Jatuh Cinta, Aku Harus Bagaimana?

Jatuh cinta atau mempunyai rasa suka terhadap lawan jenis adalah hal yang fitrah bagi manusia (normal dan wajar). Tapi yang terpenting adalah bagaimana cara kita menanggapi, memperlakukan dan menyikapi perasaan itu.
Dewasa ini banyak pemuda dan pemudi yang tidak bisa menahan hawa nafsunya lalu menyatakan perasaannya kepada orang yang di cintainya, padahal sendirinya mengaku belum siap untuk menghalalkannya. Jadi, akhirnya mereka memilih jalan yang sesat atau maksiat yaitu Pacaran.
Jadi, seharusnya apa yang harus di lakukan? Yang harus di lakukan adalah DIAM. Diam bagaimana? Aku suka dengannya? Aku ingin memilikinya? Diam jika kamu mengaguminya, diam jika kamu mencintainya, dan diam jika kamu menginginkannya. Rasa cinta tidak usah di utarakan kalau niatnya ingin berpacaran. Kecuali kalau memang niatnya mau menikah dan siap untuk menikah, utarakan rasa cinta itu dengan Khitbah (Lamaran) atau keinginan untuk berta’aruf. Bukan karena apa apa, tapi rasa itu sebaiknya di simpan sebelum kehalalan datang kepada kalian. Karena, mengamankan diri dari fitnah itu lebih mulia daripada kamu menunjukkan hasrat sekalipun itu fitrahnya manusia. Jadi, sebelum melamarnya hendaklah persiapkan diri dan persiapkan hati sejak sekarang.
Sesungguhnya yang mendatangkan rasa jatuh cinta, rasa suka, rasa kagum dan rasa ingin memiliki, adalah Sang Pencipta. Maka dari itu, mulai sekarang sapalah dia dalam setiap doa doamu dan Sebutlah namanya dalam setiap hamparan sajadahmu, Jagalah dia dari setiap pelanggaran yang mungkin ingin kau perbuat dengannya.
Namun jika akhirnya dia memang tidak tercatat untuk kamu miliki, yakinlah Allah akan menghapus cinta dalam diammu. Allah akan menghilangkan perasaanmu untuknya. Dia akan mengganti orang yang lebih baik dan akan menggantikan perasaan yang lebih indah pada orang yang memang tepat untukmu. Begitulah kekuasaannya, Wahai dzat yang membolak balikkan hati.
Nah, kalo caranya ginikan enak. Satu sama lain ga ada yang merasa di rugikan, ga ada yang merasa sakit hati, ga ada yang untung sendiri. Satu sama lain juga masih terjaga dari pelanggaran. Tidak saling mendosakan satu sama lain.

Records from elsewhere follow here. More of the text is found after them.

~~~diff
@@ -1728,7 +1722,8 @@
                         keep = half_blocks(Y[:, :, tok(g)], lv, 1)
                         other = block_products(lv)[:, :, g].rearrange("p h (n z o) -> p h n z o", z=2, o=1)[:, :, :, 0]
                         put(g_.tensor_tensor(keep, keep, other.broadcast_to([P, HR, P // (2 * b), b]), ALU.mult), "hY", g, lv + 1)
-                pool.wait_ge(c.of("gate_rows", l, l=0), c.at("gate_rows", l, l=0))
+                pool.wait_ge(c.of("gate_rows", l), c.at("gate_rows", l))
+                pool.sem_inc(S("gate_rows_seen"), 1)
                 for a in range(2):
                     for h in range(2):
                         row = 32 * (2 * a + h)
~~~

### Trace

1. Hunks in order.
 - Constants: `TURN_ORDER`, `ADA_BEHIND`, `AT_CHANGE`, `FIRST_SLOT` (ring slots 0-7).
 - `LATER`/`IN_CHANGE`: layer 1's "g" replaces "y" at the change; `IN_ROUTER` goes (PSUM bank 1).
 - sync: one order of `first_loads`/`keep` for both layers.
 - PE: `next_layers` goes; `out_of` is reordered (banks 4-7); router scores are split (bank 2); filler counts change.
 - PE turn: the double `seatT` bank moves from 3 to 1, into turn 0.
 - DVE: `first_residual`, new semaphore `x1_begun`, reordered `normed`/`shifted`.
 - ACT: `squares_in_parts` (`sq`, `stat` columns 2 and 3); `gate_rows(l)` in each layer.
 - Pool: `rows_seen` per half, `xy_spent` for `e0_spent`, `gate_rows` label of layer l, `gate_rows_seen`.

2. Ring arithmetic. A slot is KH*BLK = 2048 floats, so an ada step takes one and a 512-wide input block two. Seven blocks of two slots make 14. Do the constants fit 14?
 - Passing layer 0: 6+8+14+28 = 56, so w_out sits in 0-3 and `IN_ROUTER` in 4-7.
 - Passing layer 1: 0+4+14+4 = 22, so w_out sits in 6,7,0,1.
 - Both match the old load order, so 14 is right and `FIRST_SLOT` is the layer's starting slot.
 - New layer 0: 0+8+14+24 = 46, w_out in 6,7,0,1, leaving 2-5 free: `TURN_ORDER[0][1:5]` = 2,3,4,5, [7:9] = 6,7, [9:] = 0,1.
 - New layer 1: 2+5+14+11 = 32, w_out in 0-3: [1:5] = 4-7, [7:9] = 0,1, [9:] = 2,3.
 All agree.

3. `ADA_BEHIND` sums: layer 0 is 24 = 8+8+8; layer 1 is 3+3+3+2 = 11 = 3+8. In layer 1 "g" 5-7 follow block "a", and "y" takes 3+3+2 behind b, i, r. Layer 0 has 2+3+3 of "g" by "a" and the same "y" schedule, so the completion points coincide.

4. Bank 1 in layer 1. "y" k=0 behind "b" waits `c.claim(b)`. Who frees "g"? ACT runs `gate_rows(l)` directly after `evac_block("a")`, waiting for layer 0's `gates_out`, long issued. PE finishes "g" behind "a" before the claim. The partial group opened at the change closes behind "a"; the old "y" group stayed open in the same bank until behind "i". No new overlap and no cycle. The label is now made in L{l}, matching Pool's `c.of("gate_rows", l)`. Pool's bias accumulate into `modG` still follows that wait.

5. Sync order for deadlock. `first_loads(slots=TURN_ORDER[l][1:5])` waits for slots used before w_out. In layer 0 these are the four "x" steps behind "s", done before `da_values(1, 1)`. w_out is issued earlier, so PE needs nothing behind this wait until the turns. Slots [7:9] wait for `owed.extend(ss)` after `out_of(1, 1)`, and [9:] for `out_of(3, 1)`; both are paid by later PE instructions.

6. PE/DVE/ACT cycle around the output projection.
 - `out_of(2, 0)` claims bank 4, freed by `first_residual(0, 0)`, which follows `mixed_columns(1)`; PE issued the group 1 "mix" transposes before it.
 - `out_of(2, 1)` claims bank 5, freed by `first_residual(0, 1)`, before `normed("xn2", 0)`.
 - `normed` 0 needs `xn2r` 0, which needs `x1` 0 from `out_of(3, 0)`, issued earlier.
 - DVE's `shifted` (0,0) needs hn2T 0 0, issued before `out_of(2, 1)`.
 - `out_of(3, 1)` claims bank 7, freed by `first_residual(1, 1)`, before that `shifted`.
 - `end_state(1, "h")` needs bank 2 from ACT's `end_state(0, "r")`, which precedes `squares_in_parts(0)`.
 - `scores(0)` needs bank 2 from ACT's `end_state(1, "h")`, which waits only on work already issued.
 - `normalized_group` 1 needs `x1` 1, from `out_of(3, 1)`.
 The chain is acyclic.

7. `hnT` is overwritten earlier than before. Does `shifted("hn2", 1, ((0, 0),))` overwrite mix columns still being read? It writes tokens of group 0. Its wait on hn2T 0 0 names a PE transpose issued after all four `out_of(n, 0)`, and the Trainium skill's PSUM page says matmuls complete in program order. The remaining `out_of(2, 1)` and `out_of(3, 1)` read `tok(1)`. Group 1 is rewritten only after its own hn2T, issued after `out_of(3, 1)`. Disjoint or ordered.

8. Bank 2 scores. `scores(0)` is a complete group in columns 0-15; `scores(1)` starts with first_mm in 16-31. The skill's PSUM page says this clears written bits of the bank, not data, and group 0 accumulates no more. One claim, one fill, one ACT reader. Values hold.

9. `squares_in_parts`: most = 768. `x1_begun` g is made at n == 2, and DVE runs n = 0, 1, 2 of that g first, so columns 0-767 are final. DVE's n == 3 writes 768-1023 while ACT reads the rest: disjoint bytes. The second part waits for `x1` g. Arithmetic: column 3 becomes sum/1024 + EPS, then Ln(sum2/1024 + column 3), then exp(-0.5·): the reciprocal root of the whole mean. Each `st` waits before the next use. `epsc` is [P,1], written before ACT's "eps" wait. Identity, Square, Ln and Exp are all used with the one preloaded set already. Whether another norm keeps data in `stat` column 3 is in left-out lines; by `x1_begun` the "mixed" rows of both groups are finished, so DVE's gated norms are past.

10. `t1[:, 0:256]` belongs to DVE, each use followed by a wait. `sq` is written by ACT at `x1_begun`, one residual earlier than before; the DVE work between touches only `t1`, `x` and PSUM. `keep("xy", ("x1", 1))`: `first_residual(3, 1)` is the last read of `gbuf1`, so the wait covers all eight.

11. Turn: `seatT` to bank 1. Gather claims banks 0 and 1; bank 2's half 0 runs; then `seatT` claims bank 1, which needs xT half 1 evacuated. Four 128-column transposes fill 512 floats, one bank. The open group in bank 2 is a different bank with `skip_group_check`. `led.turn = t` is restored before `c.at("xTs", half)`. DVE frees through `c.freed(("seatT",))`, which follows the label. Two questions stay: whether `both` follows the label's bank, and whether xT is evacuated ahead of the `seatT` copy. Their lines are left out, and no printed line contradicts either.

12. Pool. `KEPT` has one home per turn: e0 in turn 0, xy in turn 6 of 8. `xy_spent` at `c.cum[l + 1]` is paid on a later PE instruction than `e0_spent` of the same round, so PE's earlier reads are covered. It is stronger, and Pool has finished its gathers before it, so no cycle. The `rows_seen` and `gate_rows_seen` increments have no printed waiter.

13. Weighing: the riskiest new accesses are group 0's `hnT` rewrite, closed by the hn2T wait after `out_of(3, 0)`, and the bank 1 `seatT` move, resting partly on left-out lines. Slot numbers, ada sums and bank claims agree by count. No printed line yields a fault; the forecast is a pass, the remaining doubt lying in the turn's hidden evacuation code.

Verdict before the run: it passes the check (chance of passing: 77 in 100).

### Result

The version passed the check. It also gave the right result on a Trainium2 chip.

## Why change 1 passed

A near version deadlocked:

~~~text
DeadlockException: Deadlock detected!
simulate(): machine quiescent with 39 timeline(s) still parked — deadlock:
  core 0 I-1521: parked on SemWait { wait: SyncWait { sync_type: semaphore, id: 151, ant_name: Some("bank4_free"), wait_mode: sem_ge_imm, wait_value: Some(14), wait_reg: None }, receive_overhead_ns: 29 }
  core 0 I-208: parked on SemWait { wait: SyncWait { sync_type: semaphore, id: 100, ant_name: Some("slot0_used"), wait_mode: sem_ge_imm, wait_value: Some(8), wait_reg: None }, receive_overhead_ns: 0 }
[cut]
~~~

Seperti kisah Fatimah binti Muhammad dengan Ali bin Abi Thalib. Dua insan manusia yang di landa asmara, mereka saling cinta tapi mereka juga saling menjaga satu sama lain. Menjaga hawa nafsu dan syahwat, menjaga kehormatan dan kemuliaan. Lalu allah mempertemukan mereka dalam jalinan kisah cinta yang indah dan romantis.